Thompson v. Brannan

76 Cal. 618 | Cal. | 1888

Paterson, J.

The complaint alleged that while the plaintiff was seised in fee and in the possession of the premises in controversy, defendants jointly and without right entered into possession thereof, and ousted and ejected plaintiff therefrom, and unlawfully withheld the possession thereof from plaintiff to his damage in the sum of three hundred dollars; and the answer denied that the defendants, or any of them, took possession or “ousted or ejected plaintiff therefrom or from any part thereof, or to his damage in any sum whatever.” These allegations and denials made issues as to ouster and damages, and were so considered by the court. The findings of the court are clumsily drawn, but substantially cover the issues, and show upon their face that the ambiguity is due to erroneous capitalization and punctuation.

The judgment was entered July 7,1884. A memorandum of costs was filed by plaintiff’s attorney on July 11, 1884. An affidavit of service of the cost bill was made by one Dexter, in which he stated “that he received the memorandum of costs herein, verified by D. W. Bur-chard, counsel for plaintiff; that he filed it on the eleventh day of July, 1884, and took a copy thereof to serve on the defendant’s counsel.
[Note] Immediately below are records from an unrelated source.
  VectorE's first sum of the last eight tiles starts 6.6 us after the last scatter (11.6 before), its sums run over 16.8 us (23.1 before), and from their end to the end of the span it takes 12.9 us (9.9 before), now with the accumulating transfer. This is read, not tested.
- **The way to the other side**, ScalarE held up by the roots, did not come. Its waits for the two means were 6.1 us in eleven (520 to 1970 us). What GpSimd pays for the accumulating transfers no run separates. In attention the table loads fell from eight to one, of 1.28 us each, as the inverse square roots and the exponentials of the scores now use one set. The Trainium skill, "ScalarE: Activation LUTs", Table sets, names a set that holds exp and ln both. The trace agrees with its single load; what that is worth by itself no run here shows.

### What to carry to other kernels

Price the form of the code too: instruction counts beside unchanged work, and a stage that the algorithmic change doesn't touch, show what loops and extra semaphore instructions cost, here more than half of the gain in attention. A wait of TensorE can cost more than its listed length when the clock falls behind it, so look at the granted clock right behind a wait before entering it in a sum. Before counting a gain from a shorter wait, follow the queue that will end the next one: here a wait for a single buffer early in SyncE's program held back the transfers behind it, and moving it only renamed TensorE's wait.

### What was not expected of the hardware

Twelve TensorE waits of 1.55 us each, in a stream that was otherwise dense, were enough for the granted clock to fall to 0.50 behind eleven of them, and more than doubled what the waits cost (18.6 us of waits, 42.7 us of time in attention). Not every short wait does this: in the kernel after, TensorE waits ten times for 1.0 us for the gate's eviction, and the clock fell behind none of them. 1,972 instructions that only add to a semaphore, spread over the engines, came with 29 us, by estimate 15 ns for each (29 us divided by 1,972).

He then placed a true copy of said memorandum of costs in an envelope, and duly stamped it and addressed it to N. A. Dorn, counsel for defendants, and took it personally to the postmaster of Salinas City post-office, and told said postmaster to put it then and there (handing it to him) in Mr. Dorn’s box. That thereafter—the exact date affiant does not remember—this affiant asked the-'said Dorn if he had so received the said paper on said eleventh day of July, 1884, to which he, said Dorn, replied that he did so get it.”
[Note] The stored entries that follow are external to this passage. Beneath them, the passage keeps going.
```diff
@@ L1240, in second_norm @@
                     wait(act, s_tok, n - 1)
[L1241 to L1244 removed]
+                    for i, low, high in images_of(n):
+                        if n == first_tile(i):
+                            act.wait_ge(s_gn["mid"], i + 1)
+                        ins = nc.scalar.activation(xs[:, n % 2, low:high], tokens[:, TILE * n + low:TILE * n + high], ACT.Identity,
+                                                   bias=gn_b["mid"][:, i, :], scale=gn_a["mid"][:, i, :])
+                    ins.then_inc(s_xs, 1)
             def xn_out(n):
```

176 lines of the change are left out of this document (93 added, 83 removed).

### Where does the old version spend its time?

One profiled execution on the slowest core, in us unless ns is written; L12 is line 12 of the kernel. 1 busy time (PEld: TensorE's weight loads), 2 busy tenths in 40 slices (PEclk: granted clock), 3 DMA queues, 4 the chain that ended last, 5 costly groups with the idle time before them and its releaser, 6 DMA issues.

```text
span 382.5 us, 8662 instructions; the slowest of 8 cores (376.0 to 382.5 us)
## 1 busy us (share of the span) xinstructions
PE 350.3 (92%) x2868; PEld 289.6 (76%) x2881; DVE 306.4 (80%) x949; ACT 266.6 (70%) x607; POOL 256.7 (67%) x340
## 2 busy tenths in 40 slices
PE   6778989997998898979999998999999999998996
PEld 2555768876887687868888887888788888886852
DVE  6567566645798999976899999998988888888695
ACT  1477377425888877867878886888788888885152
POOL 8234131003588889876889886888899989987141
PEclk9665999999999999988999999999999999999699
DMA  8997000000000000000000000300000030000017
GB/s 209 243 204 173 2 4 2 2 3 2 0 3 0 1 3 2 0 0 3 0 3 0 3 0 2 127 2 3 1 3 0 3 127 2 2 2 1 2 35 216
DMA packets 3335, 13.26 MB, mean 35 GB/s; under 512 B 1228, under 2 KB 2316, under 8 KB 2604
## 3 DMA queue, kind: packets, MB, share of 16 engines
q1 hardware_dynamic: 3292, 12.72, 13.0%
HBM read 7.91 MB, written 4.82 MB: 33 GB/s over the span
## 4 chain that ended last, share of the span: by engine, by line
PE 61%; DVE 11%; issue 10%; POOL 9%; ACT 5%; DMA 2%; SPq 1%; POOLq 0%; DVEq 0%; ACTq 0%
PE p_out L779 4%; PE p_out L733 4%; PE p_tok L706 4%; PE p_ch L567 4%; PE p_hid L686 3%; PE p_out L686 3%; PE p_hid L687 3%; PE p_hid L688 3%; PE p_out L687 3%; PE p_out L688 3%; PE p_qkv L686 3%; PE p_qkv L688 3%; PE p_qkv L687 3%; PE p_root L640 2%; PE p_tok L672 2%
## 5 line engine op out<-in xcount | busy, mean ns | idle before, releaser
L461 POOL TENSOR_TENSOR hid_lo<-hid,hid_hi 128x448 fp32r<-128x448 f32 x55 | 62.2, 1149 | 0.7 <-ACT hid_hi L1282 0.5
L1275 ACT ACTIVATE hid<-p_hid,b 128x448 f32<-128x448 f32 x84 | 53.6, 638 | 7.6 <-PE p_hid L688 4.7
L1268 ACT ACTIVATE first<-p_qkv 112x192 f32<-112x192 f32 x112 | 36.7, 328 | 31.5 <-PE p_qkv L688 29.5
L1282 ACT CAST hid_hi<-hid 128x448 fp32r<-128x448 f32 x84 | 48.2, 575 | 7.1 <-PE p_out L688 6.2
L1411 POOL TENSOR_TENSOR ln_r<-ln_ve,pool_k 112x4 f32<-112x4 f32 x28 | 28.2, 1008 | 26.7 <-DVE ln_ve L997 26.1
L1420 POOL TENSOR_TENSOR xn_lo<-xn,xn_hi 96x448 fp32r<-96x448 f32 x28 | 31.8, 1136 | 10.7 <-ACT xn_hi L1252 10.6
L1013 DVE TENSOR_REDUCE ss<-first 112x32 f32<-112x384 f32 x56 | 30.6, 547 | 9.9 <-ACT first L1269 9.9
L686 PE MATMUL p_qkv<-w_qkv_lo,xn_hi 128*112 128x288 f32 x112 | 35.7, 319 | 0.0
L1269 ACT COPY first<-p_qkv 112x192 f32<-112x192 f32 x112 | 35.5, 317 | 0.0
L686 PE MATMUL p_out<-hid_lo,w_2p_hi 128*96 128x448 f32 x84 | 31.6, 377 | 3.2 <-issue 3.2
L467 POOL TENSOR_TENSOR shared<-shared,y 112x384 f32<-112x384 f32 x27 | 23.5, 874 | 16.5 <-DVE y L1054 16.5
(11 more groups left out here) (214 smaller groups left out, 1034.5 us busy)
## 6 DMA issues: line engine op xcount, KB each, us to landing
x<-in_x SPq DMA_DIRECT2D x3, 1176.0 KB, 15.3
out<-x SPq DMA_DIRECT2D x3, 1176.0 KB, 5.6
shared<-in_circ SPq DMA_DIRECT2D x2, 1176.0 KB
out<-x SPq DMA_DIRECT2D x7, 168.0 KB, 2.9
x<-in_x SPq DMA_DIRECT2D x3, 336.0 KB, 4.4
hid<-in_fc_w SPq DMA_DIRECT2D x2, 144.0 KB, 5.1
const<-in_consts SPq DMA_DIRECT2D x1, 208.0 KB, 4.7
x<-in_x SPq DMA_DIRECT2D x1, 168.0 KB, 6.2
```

*620Under the decisions of this court we must hold that there was no service of the cost bill. The attorney for the plaintiff lived at San Francisco, and the attorney for the defendant at Salinas City. In Reed v. Allison, 61 Cal. 461, it is said: “But a deposit in a post-office in the county or place in which a party may be served by mail, as his residence or office, would not constitute service on him by mail, because a service on him at his residence or office in his own county, to be effectual, must be made personally or constructively in the manner prescribed by subdivisions 1 and 2 of section 1011 of the Code of Civil Procedure.....Therefore, to constitute service by mail, the deposit in the post-office must be made in the post-office at the place where the attorney making the service resides or has his office.....And the affidavit of service must show a strict compliance with the provisions of the statute, otherwise the evidence must be held insufficient to establish the fact of service.” (See also Cunningham v. Warnekey, 61 Cal. 507; Steele v. Supervisors of Merced County, 62 Cal. 6; Pacific M. L. I. Co. v. Shepardson, ante, p. 876.) It is important that there should be a uniform rule in such cases, and we think that the decisions upon the question involved should be adhered to.

The cause is remanded, with directions to the court below to modify the judgment by striking out the words, “together with said plaintiff's costs and disbursements incurred in this action, amounting to the sum of $97.75,” and as so modified the judgment is affirmed.

McKinstry, 3., and Search, C. J., concurred.